J.P. Morgan Securities plc, which conducts its UK investment banking business as J.P. Morgan Cazenove (“J.P. Morgan Cazenove”), is authorised in the United Kingdom by the PRA and regulated in the United Kingdom by the PRA and the FCA. J.P. Morgan Cazenove is acting as financial adviser exclusively for Arrow Global and no one else in connection with the matters set out in this announcement and will not regard any other person as its client in relation to the matters in this announcement and will not be responsible to anyone other than Arrow Global for providing the protections afforded to clients of J.P. Morgan Cazenove, or for providing advice in relation to any matter referred to herein.
Disclosure requirements of the Code
Under Rule 8.3(a) of the Code, any person who is interested in 1% or more of any class of relevant securities of an offeree company or of any securities exchange offeror (being any offeror other than an offeror in respect of which it has been announced that its offer is, or is likely to be, solely in cash) must make an Opening Position Disclosure following the commencement of the offer period and, if later, following the announcement in which any securities exchange offeror is first identified.
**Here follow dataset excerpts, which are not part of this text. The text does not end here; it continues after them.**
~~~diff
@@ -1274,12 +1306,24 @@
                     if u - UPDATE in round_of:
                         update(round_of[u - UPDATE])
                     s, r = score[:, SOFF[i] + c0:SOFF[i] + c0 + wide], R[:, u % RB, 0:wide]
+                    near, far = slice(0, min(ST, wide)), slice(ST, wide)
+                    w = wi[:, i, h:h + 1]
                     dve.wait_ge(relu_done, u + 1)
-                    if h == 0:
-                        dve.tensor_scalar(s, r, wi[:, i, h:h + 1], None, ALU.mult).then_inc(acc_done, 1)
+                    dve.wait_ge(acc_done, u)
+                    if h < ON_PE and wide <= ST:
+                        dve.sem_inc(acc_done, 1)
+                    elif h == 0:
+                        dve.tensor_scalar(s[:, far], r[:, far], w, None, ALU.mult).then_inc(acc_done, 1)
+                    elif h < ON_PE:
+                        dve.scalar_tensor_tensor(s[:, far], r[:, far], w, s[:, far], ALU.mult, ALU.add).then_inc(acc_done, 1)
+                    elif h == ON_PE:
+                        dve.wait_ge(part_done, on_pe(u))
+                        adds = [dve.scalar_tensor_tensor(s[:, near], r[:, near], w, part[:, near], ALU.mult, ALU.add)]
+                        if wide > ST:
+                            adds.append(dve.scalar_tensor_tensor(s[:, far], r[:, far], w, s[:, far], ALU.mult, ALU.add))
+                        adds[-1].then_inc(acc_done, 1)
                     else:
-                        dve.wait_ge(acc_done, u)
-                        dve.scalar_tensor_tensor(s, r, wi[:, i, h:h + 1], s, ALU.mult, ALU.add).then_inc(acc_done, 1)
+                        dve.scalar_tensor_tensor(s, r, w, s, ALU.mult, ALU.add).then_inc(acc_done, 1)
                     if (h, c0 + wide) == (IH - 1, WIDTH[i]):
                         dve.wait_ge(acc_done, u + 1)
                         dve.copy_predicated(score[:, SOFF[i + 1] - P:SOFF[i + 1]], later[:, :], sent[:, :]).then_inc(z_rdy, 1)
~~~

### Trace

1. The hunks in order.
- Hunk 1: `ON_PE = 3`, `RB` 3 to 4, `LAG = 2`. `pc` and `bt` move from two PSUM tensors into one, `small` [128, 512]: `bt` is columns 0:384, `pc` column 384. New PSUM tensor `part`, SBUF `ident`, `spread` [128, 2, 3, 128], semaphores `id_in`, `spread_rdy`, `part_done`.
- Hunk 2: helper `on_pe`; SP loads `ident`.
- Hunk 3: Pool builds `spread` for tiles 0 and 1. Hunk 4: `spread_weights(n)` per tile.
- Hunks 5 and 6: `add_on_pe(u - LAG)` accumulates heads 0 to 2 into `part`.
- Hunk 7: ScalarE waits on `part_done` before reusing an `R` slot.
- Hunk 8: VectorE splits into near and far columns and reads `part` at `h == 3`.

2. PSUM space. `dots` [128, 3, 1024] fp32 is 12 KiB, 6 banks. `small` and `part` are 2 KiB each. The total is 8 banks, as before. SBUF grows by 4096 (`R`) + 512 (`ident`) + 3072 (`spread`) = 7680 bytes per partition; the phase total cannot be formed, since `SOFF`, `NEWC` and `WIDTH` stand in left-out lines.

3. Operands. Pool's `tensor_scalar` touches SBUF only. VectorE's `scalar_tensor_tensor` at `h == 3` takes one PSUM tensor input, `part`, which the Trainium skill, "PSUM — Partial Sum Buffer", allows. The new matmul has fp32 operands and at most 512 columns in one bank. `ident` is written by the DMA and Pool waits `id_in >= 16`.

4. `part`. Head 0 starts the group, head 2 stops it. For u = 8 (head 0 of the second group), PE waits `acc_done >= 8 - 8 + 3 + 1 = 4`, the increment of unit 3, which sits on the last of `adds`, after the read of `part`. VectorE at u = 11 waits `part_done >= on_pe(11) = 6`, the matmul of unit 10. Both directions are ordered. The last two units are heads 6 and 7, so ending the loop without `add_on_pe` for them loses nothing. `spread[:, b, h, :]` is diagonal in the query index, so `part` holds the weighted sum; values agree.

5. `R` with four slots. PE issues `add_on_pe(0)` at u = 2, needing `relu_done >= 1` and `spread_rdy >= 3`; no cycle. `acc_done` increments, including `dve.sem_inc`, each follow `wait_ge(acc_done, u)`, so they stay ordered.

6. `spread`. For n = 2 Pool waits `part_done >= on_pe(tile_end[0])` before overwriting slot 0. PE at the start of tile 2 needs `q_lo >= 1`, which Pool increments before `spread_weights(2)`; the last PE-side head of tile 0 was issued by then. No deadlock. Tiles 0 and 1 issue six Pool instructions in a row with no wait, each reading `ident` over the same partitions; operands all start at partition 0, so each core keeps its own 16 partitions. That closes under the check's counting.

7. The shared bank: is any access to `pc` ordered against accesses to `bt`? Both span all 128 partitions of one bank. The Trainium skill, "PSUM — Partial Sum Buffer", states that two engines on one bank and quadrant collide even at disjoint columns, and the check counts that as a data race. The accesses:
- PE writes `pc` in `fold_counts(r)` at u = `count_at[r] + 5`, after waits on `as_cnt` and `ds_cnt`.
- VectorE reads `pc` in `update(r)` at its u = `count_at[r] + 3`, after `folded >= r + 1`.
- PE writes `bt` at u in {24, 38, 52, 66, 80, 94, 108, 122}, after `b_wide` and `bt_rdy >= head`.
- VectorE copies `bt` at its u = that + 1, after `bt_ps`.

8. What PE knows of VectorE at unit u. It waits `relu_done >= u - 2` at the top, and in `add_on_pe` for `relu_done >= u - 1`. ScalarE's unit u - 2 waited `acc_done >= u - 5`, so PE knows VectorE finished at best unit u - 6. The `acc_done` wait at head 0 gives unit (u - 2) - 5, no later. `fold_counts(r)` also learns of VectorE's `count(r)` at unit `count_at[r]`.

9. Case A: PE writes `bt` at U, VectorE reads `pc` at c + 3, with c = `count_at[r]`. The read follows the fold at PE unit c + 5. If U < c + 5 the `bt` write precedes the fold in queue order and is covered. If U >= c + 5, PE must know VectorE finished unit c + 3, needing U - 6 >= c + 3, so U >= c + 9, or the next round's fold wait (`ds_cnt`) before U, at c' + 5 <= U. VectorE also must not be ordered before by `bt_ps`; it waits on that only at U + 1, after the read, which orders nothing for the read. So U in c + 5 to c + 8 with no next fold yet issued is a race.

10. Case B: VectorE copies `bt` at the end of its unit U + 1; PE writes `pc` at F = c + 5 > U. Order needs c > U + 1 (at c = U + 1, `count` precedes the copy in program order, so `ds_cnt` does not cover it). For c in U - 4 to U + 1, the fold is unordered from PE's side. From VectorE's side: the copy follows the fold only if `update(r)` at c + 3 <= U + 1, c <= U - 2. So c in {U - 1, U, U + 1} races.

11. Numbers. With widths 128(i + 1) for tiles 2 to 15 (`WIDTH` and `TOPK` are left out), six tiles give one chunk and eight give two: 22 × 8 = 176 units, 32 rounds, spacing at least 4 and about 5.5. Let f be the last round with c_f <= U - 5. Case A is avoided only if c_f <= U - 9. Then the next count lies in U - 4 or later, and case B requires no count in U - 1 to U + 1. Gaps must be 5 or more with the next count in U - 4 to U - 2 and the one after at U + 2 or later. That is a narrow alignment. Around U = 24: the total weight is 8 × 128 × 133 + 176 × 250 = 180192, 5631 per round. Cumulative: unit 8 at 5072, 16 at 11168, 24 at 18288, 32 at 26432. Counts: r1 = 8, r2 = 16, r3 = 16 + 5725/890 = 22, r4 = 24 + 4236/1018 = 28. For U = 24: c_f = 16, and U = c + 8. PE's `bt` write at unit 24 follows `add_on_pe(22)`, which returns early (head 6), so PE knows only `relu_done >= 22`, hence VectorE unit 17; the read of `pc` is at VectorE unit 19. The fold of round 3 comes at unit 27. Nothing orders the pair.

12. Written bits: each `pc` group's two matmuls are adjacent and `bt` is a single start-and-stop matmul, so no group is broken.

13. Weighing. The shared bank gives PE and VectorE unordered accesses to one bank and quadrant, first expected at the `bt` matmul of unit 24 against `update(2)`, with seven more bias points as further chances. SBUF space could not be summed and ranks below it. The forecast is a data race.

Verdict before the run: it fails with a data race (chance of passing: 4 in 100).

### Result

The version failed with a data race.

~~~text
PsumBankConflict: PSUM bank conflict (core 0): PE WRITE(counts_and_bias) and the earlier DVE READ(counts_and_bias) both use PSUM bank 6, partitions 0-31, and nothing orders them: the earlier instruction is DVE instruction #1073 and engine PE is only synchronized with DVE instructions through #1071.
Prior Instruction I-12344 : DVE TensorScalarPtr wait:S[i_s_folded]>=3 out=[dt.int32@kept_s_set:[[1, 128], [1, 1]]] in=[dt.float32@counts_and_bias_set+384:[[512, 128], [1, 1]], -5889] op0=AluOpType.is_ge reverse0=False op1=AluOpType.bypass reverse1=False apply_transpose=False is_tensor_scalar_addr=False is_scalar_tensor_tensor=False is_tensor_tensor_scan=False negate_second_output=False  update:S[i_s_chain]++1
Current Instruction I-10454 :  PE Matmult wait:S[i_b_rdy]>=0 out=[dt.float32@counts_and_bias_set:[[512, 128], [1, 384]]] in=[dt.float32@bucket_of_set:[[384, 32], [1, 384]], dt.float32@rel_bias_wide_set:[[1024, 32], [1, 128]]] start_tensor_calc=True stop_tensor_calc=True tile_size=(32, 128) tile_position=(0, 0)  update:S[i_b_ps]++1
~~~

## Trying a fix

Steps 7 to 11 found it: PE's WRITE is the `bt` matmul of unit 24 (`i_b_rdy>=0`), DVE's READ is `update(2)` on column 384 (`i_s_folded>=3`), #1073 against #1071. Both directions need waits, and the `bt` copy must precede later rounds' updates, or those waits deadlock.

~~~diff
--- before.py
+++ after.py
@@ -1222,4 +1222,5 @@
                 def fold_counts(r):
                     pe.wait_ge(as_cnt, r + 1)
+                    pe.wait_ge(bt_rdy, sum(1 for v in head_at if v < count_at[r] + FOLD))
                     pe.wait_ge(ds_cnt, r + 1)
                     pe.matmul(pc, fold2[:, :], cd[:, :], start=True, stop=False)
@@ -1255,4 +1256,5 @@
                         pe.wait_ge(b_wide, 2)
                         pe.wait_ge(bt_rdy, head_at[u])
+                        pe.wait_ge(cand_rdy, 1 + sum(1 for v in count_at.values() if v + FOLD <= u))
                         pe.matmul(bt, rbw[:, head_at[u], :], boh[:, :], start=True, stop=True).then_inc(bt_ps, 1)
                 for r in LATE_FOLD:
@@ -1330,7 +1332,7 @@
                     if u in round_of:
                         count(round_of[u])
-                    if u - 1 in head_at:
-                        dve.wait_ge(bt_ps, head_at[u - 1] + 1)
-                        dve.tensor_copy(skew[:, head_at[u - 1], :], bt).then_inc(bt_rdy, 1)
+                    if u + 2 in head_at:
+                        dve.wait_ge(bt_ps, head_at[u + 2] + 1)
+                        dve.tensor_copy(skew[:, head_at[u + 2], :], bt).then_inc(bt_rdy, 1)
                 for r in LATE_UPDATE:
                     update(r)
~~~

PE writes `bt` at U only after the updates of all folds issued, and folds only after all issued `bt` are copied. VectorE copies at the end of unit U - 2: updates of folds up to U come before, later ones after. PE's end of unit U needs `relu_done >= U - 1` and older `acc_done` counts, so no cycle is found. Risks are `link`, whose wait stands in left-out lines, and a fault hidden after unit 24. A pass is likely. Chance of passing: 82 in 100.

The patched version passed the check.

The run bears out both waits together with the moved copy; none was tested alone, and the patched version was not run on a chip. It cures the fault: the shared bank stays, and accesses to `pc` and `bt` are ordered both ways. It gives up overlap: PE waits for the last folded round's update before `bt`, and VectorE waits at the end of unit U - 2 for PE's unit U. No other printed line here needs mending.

An Opening Position Disclosure must contain details of the person’s interests and short positions in, and rights to subscribe for, any relevant securities of each of (i) the offeree company and (ii) any securities exchange offeror(s). An Opening Position Disclosure by a person to whom Rule 8.3(a) applies must be made by no later than 3.30 pm (London time) on the 10th business day following the commencement of the offer period and, if appropriate, by no later than 3.30 pm (London time) on the 10th business day following the announcement in which any securities exchange offeror is first identified. Relevant persons who deal in the relevant securities of the offeree company or of a securities exchange offeror prior to the deadline for making an Opening Position Disclosure must instead make a Dealing Disclosure.
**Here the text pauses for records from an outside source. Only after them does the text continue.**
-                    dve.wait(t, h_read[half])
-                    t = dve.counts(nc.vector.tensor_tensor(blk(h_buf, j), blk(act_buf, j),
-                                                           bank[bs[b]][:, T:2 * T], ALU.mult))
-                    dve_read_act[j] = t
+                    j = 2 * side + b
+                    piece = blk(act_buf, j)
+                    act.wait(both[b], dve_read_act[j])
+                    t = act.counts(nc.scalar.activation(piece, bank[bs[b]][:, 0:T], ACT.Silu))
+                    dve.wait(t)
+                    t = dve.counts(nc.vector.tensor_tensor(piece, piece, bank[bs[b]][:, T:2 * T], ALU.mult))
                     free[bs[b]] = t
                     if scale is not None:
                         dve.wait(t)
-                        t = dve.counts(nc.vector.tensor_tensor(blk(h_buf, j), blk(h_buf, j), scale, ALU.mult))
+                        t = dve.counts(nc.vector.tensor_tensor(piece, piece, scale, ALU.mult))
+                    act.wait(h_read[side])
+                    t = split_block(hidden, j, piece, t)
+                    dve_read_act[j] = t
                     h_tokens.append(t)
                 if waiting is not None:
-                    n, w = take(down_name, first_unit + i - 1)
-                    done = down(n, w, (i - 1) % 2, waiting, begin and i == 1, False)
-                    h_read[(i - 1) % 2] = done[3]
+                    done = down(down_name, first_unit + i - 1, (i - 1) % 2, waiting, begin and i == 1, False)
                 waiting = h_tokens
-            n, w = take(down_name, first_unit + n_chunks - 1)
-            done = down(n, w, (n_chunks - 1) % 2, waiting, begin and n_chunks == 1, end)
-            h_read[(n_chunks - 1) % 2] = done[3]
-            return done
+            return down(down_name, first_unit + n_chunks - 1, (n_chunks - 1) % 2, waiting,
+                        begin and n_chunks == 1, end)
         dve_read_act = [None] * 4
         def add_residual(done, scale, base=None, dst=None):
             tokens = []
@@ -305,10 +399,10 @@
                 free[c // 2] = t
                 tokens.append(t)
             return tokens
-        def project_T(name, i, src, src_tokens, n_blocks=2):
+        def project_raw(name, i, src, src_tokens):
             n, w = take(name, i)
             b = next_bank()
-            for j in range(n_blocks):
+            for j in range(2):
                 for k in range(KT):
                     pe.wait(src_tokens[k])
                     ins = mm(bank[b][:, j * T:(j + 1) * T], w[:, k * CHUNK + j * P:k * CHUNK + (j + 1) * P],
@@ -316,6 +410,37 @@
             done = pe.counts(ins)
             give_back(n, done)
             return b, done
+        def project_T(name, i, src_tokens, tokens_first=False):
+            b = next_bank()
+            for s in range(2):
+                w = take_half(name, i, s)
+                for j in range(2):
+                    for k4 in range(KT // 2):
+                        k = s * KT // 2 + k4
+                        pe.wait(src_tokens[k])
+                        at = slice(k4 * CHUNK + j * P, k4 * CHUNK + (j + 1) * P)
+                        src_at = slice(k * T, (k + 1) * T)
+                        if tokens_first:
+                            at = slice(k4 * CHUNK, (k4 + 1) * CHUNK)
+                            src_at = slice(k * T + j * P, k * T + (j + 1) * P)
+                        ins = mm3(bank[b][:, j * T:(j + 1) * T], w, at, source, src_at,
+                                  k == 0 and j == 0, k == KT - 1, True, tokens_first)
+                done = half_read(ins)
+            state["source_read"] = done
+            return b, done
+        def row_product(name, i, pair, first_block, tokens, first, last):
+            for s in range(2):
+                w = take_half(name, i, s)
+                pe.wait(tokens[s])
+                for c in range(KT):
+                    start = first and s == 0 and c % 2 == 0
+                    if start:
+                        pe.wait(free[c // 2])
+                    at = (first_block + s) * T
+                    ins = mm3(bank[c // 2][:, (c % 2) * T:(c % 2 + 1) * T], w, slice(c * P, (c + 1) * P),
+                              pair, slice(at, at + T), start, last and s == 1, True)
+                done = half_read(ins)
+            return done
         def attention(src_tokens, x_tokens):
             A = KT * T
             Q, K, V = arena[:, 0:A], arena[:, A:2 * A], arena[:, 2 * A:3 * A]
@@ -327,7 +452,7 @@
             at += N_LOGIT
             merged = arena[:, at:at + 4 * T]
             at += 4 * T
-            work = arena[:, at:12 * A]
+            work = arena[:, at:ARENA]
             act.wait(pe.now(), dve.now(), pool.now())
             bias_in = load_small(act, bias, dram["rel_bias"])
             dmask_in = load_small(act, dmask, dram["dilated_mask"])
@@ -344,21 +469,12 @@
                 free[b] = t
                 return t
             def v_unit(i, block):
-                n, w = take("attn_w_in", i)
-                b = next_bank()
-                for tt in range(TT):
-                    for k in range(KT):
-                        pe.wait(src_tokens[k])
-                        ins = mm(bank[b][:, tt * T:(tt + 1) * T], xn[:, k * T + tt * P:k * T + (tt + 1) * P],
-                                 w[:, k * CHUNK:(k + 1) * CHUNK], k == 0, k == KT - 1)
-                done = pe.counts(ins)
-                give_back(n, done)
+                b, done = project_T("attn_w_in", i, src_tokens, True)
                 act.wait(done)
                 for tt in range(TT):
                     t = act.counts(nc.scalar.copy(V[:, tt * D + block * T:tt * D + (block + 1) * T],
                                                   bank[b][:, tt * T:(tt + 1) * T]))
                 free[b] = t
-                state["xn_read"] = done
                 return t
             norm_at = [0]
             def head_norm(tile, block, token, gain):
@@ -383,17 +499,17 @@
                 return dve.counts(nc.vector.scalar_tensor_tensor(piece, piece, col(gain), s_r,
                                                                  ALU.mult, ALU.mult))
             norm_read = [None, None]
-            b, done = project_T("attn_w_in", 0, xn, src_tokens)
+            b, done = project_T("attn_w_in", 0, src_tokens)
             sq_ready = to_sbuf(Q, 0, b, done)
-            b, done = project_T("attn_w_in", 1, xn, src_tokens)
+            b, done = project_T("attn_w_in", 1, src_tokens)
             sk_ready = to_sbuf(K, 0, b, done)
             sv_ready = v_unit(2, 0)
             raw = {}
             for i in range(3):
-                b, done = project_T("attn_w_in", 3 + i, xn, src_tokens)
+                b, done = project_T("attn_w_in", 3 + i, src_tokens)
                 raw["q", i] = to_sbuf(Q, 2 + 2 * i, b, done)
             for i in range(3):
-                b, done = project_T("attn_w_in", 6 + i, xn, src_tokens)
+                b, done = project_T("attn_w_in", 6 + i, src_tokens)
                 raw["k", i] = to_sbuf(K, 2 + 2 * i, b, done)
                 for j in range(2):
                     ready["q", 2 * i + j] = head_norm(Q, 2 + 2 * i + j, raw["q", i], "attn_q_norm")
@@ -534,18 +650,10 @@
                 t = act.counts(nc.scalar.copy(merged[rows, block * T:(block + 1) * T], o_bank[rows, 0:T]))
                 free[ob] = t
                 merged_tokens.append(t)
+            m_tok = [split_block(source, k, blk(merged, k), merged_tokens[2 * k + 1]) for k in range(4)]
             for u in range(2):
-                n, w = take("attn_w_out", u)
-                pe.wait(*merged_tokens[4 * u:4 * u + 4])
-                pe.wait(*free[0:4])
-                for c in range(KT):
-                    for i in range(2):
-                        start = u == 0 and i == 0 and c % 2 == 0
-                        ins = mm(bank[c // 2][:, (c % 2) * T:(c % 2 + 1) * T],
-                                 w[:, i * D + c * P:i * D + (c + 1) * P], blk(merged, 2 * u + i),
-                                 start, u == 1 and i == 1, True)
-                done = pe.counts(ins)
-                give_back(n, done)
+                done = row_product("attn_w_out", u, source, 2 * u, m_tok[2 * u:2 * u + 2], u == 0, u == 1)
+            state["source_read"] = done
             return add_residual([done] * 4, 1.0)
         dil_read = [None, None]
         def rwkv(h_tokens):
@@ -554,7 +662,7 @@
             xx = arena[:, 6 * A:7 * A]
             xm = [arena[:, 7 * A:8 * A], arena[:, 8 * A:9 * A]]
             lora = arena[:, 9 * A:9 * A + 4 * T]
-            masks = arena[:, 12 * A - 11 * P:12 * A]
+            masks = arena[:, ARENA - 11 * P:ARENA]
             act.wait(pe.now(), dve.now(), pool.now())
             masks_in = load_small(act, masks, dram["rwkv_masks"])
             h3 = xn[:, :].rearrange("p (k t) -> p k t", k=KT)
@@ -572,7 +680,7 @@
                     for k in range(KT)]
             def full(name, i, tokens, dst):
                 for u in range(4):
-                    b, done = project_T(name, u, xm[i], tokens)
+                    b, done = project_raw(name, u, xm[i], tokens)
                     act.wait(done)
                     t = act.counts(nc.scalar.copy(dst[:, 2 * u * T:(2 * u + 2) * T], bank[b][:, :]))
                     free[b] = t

Under Rule 8.3(b) of the Code, any person who is, or becomes, interested in 1% or more of any class of relevant securities of the offeree company or of any securities exchange offeror must make a Dealing Disclosure if the person deals in any relevant securities of the offeree company or of any securities exchange offeror. A Dealing Disclosure must contain details of the dealing concerned and of the person’s interests and short positions in, and rights to subscribe for, any relevant securities of each of (i) the offeree company and (ii) any securities exchange offeror, save to the extent that these details have previously been disclosed under Rule 8. A Dealing Disclosure by a person to whom Rule 8.3(b) applies must be made by no later than 3.30 pm (London time) on the business day following the date of the relevant dealing.
If two or more persons act together pursuant to an agreement or understanding, whether formal or informal, to acquire or control an interest in relevant securities of an offeree company or a securities exchange offeror, they will be deemed to be a single person for the purpose of Rule 8.3.
Opening Position Disclosures must also be made by the offeree company and by any offeror and Dealing Disclosures must also be made by the offeree company, by any offeror and by any persons acting in concert with any of them (see Rules 8.1, 8.2 and 8.4).
Details of the offeree and offeror companies in respect of whose relevant securities Opening Position Disclosures and Dealing Disclosures must be made can be found in the Disclosure Table on the Takeover Panel’s website at www.thetakeoverpanel.org.uk, including details of the number of relevant securities in issue, when the offer period commenced and when any offeror was first identified. If you are in any doubt as to whether you are required to make an Opening Position Disclosure or a Dealing Disclosure you should contact the Panel’s Market Surveillance Unit on +44 (0)20 7638 0129.
Publication on a website
In accordance with Rule 26.1 of the Code, a copy of this announcement will be made available on the Company’s website (www.arrowglobal.net/en/investors/Possible_offer_for_the_Company) no later than 12 noon (London time) on the next business day. The content of the website referred to in this announcement is not incorporated into and does not form part of this announcement.